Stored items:
==*==

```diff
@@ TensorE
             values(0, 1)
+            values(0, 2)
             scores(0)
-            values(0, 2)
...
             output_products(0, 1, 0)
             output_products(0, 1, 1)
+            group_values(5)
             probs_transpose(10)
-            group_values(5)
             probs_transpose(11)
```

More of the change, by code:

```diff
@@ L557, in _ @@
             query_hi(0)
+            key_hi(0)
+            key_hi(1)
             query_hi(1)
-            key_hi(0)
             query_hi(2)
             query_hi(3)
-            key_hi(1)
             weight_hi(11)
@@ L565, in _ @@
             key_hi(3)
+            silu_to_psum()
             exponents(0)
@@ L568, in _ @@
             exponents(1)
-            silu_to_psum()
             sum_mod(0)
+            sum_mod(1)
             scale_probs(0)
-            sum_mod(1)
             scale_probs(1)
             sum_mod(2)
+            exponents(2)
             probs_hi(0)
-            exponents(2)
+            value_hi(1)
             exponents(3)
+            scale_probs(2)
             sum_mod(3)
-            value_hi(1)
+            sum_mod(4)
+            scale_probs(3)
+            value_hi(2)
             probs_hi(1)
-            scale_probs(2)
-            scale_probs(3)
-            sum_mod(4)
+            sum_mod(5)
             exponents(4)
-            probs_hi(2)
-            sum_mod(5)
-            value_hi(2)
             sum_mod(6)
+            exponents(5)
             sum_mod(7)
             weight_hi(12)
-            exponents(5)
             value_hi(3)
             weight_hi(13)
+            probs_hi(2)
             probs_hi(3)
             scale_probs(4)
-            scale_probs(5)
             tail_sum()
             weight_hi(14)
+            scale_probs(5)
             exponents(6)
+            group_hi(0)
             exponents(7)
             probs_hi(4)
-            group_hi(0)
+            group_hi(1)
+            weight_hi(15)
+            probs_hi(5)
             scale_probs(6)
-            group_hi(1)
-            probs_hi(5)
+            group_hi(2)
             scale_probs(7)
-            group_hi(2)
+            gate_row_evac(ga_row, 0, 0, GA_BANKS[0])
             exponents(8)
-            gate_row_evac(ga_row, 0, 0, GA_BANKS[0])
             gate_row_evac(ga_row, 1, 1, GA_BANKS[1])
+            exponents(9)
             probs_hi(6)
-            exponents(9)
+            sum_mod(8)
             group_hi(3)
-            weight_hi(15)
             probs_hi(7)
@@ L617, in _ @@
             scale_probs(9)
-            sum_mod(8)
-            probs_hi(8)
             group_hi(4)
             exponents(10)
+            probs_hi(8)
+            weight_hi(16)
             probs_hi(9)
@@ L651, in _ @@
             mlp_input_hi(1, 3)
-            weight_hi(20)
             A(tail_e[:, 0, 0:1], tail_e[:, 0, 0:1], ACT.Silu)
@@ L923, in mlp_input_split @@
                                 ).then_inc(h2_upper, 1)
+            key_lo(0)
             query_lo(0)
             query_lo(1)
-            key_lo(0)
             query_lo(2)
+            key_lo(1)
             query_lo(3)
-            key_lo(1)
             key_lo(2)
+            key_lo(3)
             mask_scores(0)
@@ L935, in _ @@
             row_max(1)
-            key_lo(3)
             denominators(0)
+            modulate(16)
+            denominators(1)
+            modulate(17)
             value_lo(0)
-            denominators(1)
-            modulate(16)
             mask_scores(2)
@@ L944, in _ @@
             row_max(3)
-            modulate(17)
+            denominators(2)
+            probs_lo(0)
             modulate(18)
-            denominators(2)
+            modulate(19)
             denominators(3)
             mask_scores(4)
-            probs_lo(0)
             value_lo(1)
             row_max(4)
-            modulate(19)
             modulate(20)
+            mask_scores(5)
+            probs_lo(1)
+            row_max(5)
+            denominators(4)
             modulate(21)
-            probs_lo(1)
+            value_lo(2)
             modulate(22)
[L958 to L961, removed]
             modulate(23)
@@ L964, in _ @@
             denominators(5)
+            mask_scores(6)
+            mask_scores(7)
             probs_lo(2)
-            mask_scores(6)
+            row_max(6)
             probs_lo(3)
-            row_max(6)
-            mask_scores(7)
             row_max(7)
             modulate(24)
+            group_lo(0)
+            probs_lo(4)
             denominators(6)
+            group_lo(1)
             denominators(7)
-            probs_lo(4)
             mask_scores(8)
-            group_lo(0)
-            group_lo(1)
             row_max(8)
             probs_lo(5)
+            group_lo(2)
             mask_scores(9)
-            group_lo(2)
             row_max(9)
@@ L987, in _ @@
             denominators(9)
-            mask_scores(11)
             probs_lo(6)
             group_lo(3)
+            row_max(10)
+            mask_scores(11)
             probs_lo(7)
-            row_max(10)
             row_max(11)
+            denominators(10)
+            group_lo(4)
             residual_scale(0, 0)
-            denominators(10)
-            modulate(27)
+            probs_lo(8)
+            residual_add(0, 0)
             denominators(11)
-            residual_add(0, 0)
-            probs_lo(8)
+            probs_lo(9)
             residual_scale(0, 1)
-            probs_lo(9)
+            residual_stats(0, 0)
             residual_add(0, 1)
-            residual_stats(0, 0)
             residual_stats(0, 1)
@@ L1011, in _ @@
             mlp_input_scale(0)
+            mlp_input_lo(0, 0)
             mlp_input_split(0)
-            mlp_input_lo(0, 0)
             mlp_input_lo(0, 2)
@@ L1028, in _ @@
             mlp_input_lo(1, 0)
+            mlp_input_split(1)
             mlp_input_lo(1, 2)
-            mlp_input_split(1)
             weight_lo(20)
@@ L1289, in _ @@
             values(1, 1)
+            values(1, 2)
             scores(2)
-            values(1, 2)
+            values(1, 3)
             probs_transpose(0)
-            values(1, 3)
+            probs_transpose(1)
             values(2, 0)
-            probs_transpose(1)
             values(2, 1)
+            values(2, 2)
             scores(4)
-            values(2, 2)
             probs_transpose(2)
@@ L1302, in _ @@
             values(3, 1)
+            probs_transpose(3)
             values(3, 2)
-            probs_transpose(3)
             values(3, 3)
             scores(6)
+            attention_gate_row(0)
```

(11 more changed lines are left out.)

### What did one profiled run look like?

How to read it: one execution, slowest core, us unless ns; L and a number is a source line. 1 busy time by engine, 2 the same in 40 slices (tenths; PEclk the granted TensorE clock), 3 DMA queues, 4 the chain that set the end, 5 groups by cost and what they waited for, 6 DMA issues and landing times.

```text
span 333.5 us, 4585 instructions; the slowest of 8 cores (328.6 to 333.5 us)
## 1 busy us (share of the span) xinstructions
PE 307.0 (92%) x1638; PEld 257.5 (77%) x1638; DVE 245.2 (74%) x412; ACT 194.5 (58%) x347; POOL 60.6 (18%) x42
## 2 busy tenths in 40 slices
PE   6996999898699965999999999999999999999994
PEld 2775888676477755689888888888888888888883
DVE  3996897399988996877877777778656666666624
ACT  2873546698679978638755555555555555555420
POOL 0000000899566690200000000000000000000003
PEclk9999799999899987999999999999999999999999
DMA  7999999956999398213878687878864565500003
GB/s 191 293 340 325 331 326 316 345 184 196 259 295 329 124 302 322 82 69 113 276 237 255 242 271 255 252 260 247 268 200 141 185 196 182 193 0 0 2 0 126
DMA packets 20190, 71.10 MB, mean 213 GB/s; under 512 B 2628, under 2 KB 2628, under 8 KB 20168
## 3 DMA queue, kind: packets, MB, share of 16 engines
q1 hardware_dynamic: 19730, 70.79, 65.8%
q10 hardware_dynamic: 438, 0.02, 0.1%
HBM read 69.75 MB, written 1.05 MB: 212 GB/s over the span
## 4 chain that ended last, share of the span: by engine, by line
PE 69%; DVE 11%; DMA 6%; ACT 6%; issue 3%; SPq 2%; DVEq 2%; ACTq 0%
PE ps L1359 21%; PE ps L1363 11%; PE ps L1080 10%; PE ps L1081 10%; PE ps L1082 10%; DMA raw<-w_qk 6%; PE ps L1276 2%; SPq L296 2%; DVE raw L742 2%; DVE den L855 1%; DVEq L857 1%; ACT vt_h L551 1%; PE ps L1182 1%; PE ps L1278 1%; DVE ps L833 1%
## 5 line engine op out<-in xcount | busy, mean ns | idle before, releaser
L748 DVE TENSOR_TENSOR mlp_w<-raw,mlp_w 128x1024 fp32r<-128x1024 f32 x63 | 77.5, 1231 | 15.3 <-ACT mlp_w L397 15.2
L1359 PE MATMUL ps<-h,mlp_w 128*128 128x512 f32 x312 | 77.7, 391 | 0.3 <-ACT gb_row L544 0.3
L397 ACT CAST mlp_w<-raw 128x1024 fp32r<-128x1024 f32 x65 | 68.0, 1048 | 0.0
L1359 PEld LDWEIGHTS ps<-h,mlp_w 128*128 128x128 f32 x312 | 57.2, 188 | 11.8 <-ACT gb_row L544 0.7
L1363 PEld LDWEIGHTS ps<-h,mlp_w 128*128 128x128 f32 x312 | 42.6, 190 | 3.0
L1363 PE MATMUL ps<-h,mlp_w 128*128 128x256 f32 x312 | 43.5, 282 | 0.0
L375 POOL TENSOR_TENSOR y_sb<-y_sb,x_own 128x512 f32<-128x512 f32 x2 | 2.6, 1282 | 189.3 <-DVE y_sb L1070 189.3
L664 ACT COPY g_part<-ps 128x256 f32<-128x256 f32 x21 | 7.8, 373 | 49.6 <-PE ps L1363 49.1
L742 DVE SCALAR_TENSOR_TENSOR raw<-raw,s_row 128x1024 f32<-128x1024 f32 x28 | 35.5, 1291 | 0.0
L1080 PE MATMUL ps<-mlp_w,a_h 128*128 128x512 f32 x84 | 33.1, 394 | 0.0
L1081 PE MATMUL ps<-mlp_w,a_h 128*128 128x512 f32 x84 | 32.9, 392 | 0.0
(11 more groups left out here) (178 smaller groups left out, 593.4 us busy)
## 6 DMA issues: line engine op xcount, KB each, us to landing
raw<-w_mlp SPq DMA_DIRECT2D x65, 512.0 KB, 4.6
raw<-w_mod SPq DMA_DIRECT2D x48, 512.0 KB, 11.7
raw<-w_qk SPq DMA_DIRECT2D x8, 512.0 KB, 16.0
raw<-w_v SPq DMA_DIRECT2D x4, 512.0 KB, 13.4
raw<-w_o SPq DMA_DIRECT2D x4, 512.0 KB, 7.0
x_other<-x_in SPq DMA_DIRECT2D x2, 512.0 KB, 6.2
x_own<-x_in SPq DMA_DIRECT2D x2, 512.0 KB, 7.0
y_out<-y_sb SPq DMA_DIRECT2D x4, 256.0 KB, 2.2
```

==*==

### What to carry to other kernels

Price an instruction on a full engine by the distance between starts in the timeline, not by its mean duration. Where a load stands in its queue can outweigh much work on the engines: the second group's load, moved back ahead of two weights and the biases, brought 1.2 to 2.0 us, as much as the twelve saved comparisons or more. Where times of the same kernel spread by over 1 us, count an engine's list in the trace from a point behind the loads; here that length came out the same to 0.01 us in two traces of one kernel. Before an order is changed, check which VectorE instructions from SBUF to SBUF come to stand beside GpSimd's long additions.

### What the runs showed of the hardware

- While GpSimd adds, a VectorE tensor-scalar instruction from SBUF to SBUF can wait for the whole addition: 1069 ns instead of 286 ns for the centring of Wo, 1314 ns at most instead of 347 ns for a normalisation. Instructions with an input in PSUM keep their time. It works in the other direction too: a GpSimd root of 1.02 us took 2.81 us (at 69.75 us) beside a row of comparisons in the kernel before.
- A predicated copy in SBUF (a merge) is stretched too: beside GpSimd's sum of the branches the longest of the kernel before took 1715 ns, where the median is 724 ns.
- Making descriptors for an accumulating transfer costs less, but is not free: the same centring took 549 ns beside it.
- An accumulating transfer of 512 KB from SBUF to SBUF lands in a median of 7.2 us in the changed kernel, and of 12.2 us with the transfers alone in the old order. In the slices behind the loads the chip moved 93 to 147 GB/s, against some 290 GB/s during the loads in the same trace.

==*==

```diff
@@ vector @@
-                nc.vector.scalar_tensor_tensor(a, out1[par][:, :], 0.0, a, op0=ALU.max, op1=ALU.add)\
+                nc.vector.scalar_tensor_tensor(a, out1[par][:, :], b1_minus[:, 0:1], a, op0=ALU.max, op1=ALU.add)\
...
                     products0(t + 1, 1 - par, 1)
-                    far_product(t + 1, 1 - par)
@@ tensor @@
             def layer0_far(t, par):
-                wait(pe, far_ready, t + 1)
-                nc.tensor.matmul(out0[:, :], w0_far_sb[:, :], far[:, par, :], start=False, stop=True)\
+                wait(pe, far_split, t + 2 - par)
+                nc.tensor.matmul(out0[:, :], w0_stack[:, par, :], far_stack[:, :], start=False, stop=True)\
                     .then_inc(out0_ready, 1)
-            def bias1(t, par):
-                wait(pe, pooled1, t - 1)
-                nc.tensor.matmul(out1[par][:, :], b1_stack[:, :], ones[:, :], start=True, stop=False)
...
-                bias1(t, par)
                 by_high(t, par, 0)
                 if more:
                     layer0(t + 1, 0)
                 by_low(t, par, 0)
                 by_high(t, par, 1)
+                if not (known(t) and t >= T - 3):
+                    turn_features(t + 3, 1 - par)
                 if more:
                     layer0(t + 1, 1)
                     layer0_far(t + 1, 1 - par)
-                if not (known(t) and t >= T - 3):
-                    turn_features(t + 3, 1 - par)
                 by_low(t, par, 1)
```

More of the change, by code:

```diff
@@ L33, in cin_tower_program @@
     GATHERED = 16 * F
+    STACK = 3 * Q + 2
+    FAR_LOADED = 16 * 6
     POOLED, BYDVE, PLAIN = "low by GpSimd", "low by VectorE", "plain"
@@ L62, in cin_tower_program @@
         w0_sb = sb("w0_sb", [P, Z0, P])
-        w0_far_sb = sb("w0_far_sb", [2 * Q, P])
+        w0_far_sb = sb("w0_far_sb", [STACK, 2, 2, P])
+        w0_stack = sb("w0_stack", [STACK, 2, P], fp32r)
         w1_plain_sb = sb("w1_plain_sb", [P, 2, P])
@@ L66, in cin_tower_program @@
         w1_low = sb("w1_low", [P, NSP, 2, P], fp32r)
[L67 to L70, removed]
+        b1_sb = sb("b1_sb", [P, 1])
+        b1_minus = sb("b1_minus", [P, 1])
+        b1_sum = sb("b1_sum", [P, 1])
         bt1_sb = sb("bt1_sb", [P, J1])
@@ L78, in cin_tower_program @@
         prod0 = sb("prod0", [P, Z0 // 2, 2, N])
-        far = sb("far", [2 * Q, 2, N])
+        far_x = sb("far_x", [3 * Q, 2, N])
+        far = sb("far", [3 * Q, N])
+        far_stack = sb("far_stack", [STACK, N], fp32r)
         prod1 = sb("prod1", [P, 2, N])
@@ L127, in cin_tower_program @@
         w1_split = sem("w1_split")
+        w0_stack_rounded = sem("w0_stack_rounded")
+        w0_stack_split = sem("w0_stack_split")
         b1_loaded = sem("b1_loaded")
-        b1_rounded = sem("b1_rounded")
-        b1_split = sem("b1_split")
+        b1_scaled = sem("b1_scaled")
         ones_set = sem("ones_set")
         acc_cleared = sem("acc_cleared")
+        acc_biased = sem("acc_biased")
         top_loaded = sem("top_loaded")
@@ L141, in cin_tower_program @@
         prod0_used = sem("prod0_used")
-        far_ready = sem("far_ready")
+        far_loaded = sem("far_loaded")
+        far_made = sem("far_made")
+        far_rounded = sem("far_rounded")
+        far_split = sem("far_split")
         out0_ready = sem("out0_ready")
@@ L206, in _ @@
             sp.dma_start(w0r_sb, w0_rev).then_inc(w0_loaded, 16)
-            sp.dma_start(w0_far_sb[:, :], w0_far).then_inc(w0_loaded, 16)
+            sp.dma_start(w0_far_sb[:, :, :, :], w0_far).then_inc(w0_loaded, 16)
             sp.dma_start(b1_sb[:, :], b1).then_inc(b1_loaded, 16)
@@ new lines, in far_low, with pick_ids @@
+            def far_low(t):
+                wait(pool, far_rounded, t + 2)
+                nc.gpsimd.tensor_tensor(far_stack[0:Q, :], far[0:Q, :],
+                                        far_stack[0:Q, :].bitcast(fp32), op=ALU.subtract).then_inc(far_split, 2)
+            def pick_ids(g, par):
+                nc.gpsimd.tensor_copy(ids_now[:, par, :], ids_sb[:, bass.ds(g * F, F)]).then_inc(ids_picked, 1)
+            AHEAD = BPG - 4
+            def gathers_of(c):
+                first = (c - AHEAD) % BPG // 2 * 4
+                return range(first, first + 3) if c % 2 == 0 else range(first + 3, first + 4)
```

==*==

* **How to complete this task**: Using the data above, count every line that contains the word "lines", then give the count and nothing more.

* **Exercise result**: 2